> **TRY IT**: Reproduce, exactly and in full, only the lines below from the one containing "- PE, inside" through the one containing "12. Would later".

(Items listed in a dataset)

• • • • •

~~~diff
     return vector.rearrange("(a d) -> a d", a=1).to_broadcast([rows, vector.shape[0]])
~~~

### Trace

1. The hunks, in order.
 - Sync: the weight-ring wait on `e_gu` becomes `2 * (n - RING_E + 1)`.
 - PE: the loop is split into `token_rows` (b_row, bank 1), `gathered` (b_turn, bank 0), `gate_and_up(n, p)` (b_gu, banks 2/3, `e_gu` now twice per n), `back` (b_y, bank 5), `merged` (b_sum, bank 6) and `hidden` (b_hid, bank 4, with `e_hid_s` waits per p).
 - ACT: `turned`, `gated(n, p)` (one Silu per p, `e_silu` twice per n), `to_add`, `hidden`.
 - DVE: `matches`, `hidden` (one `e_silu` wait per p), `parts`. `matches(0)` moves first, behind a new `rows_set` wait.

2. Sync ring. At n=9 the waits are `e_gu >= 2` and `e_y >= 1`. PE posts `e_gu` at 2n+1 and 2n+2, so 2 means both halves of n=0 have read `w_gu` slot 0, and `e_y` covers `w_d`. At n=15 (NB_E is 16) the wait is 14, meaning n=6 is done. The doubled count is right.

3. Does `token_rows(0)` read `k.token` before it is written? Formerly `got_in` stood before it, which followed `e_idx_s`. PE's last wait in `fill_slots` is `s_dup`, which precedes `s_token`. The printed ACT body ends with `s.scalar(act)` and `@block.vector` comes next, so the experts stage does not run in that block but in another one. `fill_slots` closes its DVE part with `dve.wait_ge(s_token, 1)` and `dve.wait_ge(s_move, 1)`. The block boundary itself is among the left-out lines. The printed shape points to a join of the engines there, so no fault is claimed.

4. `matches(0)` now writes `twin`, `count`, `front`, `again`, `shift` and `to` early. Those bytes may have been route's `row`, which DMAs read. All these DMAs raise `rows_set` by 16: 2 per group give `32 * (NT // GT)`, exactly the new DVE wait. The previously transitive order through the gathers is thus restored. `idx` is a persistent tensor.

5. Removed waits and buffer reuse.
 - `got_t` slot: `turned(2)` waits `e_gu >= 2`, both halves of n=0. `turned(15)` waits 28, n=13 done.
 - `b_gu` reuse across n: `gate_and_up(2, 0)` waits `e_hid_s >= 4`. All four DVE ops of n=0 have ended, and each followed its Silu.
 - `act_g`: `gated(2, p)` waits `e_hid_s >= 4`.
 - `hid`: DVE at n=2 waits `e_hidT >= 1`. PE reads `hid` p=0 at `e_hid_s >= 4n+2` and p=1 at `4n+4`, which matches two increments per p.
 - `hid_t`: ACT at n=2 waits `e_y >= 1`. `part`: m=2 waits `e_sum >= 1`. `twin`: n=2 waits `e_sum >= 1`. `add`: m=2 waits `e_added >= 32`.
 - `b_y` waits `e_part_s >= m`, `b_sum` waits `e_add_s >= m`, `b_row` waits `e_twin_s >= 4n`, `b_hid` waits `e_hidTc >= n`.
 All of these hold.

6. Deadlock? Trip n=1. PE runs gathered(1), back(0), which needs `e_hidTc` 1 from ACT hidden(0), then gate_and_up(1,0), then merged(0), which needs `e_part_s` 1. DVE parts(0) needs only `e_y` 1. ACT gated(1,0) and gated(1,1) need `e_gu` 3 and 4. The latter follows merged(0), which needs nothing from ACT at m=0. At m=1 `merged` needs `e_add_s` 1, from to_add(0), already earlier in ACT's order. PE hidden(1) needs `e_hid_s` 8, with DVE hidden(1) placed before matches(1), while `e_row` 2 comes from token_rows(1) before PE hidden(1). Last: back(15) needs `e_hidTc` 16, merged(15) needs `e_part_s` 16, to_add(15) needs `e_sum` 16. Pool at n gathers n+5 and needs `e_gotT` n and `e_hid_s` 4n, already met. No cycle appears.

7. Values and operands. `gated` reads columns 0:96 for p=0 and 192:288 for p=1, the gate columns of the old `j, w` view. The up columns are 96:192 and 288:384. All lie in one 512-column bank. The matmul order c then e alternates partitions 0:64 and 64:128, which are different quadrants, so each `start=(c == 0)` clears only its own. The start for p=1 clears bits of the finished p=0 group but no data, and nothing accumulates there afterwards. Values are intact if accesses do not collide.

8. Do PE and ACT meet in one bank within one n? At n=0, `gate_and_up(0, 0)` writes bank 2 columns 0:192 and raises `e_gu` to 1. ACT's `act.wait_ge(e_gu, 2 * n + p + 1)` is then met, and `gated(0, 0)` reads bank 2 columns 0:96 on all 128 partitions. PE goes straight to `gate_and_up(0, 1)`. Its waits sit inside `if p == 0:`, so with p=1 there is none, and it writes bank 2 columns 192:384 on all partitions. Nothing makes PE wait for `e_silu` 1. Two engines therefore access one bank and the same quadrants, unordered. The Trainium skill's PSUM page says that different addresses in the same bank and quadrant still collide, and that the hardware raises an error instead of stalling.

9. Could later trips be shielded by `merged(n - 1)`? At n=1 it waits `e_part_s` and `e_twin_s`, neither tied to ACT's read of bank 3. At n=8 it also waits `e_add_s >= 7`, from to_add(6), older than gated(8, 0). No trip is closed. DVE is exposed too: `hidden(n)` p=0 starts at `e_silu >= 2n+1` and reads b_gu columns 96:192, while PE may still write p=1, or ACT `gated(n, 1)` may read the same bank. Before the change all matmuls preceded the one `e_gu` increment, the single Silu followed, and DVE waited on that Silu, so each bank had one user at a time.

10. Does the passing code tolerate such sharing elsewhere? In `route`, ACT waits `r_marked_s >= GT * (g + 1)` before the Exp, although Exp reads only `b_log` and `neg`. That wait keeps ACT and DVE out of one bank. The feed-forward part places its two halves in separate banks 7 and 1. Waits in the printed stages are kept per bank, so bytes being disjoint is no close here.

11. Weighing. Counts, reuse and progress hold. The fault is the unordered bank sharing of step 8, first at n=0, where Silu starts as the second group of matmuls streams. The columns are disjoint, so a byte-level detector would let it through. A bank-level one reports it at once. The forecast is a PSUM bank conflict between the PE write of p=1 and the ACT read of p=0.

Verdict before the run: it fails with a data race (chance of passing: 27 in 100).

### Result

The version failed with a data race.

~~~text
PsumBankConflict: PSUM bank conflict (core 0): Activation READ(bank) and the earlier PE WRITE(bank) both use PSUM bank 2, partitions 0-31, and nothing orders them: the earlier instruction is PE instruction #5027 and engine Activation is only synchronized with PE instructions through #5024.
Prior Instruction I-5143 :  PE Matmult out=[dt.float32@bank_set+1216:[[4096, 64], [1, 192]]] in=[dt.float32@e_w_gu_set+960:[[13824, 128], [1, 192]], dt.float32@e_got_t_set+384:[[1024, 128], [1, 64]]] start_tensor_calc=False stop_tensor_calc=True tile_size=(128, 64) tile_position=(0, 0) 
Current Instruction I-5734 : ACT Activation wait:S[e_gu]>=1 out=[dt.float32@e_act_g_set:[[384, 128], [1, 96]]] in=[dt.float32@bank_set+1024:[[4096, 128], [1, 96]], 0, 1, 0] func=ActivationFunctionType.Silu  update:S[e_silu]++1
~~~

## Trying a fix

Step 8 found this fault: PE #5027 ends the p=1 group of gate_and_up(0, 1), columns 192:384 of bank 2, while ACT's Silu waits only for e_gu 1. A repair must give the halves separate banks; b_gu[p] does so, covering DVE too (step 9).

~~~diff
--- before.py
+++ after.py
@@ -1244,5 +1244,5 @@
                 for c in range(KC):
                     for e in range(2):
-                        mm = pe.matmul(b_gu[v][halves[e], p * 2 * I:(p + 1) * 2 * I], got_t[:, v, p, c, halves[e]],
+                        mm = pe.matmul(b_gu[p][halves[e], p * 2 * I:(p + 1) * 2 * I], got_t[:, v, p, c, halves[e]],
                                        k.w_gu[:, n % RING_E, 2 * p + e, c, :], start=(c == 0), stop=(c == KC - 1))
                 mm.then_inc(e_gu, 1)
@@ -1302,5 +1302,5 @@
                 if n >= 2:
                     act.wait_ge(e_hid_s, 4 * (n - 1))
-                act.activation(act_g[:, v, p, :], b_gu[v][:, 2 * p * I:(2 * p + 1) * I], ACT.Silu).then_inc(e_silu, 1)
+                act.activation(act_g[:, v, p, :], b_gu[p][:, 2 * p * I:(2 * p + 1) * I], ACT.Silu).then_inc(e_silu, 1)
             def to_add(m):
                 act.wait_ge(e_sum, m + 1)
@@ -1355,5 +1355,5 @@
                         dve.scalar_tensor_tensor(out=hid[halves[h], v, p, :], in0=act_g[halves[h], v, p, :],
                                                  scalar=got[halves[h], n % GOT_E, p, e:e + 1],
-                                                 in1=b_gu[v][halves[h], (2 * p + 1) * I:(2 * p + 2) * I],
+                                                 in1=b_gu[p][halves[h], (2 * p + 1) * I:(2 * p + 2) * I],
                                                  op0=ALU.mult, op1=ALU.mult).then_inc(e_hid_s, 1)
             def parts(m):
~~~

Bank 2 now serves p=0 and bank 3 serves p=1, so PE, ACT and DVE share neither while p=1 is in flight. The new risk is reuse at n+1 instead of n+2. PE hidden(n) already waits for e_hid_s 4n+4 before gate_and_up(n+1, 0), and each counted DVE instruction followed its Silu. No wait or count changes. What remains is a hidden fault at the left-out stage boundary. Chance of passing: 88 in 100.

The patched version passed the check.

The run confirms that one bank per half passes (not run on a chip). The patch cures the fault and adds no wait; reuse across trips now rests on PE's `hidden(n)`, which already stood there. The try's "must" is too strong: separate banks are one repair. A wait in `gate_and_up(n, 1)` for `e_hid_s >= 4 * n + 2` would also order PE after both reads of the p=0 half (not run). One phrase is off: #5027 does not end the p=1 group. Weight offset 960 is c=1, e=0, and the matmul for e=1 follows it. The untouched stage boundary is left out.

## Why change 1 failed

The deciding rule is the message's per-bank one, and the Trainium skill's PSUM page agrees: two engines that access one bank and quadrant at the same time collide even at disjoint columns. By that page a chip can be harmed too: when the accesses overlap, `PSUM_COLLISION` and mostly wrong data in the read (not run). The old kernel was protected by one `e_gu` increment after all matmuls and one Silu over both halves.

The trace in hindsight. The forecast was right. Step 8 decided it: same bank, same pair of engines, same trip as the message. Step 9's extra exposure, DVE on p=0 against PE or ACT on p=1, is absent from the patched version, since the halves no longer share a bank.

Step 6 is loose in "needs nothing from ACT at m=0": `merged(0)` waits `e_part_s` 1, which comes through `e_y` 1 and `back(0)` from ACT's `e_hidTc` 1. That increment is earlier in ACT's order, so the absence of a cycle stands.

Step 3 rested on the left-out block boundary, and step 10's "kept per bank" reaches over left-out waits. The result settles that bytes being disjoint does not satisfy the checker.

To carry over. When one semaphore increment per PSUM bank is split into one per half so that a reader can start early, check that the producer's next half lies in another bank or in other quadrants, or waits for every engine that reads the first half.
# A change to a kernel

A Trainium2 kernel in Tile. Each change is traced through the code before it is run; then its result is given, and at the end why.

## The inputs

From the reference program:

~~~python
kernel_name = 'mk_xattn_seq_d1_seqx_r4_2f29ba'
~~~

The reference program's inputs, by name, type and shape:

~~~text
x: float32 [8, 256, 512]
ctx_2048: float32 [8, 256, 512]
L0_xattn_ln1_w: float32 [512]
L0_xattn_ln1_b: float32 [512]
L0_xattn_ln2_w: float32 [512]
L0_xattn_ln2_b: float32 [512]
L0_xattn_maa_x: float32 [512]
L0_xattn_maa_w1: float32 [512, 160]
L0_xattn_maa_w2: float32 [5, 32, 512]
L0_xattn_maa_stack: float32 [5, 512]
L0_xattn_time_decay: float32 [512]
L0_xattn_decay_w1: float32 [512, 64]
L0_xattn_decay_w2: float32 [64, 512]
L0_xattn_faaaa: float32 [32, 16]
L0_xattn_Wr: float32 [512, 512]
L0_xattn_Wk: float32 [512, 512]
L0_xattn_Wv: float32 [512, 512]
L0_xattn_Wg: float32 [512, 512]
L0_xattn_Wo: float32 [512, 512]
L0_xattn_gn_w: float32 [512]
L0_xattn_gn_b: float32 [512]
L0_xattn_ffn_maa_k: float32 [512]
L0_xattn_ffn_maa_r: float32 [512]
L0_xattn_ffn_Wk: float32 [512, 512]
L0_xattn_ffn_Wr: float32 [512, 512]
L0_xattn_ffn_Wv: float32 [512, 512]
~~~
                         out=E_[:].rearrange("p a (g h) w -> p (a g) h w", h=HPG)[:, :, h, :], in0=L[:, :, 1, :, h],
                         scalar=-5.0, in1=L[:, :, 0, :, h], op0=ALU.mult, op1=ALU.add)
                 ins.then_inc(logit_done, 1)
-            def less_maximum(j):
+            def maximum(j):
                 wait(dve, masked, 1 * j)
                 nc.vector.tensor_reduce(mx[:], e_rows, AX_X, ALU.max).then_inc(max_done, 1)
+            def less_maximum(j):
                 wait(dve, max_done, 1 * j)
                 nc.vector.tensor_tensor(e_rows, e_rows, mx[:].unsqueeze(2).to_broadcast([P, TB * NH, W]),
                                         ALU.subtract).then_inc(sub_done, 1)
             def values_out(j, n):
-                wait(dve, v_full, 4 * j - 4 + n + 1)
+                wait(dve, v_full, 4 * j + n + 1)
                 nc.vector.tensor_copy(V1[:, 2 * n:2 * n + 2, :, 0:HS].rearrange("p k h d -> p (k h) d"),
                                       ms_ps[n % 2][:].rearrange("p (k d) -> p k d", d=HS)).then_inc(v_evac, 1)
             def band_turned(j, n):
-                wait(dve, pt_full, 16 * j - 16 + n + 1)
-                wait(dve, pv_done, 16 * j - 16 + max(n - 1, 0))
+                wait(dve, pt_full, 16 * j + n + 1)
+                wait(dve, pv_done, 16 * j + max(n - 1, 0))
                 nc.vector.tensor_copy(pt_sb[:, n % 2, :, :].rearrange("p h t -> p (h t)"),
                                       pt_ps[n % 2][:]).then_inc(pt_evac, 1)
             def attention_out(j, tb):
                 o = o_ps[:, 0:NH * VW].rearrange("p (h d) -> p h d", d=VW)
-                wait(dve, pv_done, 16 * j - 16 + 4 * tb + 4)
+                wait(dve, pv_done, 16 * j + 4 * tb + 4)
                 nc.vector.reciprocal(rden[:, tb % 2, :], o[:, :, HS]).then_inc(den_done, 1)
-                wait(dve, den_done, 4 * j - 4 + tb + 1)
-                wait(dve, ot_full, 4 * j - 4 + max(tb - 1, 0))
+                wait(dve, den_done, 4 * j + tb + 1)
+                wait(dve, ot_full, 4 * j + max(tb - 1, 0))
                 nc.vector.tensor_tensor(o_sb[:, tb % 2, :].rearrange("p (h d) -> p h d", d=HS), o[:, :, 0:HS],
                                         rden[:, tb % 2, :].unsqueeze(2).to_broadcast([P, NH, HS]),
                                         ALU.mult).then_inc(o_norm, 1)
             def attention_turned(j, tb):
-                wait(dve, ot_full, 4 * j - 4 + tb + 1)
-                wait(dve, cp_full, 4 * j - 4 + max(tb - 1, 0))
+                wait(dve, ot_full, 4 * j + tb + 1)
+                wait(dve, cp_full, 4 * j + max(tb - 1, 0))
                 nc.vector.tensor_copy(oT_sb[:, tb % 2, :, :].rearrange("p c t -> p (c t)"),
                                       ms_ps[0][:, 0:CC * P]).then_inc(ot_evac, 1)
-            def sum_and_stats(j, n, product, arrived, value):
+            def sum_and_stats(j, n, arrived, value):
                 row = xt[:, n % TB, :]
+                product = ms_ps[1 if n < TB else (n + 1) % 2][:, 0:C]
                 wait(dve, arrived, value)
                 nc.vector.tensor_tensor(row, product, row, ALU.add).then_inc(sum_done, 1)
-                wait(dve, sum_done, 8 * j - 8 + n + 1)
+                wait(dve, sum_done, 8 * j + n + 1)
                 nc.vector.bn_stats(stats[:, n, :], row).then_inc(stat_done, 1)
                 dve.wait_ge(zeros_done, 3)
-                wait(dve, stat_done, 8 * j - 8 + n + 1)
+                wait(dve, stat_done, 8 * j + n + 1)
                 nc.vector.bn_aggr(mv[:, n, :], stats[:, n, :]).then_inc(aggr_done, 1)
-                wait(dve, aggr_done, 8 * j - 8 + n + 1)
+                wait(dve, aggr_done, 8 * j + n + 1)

• • • • •

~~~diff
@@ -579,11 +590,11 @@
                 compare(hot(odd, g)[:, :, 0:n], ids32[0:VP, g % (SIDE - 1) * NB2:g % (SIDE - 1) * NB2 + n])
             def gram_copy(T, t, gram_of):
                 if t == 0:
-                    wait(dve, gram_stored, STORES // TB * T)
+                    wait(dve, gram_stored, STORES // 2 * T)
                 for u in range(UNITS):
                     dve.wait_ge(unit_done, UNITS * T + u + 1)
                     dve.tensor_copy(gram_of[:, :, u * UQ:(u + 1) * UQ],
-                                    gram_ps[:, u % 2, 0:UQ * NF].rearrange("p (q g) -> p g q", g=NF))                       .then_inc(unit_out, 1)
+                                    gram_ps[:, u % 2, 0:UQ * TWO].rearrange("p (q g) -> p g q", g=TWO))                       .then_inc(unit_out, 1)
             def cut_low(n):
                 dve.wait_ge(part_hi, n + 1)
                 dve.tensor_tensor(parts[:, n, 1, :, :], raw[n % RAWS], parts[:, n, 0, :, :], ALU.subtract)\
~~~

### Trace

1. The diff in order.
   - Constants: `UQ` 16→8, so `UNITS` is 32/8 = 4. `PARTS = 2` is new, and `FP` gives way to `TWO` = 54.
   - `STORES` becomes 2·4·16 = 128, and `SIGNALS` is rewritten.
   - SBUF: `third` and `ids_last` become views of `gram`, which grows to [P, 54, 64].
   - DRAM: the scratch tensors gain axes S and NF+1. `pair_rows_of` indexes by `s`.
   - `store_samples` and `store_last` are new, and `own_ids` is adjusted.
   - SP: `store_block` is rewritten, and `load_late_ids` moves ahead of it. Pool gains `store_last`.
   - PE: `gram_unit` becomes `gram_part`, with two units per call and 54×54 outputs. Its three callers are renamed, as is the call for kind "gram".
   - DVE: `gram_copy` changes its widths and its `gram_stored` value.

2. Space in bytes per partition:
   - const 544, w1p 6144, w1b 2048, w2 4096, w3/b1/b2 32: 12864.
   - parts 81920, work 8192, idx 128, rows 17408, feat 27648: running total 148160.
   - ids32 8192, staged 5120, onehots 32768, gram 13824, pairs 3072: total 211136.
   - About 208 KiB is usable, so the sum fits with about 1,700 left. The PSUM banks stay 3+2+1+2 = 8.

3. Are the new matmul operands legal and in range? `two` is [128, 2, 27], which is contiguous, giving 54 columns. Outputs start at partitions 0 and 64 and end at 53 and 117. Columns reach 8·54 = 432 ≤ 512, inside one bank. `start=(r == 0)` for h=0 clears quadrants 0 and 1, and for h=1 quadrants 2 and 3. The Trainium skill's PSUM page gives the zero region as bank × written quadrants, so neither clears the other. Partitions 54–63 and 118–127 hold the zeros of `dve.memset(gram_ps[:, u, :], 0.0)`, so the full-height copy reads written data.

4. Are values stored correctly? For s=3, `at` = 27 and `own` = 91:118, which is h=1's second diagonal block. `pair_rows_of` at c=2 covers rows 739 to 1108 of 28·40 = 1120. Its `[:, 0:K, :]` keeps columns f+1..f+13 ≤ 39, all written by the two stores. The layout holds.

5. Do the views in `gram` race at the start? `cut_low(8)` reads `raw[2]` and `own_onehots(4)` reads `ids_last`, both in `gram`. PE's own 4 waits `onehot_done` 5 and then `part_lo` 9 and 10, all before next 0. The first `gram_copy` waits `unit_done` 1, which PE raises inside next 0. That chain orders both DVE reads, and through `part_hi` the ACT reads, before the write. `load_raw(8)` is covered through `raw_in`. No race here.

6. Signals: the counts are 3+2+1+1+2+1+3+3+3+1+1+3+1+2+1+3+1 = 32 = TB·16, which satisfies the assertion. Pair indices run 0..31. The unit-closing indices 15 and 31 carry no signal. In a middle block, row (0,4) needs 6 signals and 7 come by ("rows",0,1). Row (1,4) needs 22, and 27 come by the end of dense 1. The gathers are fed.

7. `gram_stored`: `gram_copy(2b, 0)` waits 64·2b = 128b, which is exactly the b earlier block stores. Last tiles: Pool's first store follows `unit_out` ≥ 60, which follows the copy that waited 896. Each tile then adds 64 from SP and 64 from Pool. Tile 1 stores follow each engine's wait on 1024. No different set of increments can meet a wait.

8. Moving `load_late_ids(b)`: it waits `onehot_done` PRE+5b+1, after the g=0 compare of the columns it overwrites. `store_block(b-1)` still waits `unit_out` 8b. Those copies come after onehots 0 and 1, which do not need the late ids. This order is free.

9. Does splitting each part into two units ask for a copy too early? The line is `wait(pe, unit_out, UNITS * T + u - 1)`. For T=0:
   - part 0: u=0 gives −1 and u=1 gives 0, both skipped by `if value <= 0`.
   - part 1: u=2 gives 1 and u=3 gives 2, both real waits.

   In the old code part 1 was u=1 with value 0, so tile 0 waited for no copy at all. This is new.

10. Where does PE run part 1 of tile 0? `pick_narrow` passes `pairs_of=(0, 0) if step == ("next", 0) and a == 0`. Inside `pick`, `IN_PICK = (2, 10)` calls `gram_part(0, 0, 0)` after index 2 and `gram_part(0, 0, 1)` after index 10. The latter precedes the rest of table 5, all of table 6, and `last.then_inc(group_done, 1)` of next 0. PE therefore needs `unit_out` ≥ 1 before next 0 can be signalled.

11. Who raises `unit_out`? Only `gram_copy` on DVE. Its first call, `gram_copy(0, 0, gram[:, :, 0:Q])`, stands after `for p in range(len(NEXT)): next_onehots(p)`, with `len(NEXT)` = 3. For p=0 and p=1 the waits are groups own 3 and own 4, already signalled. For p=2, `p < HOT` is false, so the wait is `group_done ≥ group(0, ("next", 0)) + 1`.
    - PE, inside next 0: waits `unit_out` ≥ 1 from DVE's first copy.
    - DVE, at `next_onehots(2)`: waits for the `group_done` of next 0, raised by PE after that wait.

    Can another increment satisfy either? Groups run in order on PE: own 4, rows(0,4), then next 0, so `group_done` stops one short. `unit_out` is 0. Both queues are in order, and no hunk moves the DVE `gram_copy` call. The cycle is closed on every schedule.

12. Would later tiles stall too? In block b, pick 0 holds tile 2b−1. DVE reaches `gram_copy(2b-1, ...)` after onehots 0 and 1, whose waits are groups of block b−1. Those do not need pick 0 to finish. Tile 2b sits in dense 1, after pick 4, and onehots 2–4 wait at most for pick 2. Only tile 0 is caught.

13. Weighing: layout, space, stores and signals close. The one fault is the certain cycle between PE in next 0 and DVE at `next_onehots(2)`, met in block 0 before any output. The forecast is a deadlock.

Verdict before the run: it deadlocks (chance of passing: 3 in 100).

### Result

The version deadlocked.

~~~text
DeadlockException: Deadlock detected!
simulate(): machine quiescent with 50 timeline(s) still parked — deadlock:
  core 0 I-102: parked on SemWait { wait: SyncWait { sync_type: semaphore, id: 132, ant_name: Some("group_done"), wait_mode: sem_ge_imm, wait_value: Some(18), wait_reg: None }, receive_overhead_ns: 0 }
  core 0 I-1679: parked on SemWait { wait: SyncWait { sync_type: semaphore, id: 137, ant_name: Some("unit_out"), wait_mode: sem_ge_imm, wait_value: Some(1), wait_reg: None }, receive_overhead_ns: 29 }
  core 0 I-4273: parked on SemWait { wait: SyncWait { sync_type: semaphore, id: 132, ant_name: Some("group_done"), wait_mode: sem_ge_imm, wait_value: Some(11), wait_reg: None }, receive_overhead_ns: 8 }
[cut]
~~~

• • • • •

> **YOUR SOLUTION**:
    - PE, inside next 0: waits `unit_out` ≥ 1 from DVE's first copy.
    - DVE, at `next_onehots(2)`: waits for the `group_done` of next 0, raised by PE after that wait.

    Can another increment satisfy either? Groups run in order on PE: own 4, rows(0,4), then next 0, so `group_done` stops one short. `unit_out` is 0. Both queues are in order, and no hunk moves the DVE `gram_copy` call. The cycle is closed on every schedule.

12. Would later tiles stall too? In block b, pick 0 holds tile 2b−1. DVE reaches `gram_copy(2b-1, ...)` after onehots 0 and 1, whose waits are groups of block b−1. Those do not need pick 0 to finish. Tile 2b sits in dense 1, after pick 4, and onehots 2–4 wait at most for pick 2. Only tile 0 is caught.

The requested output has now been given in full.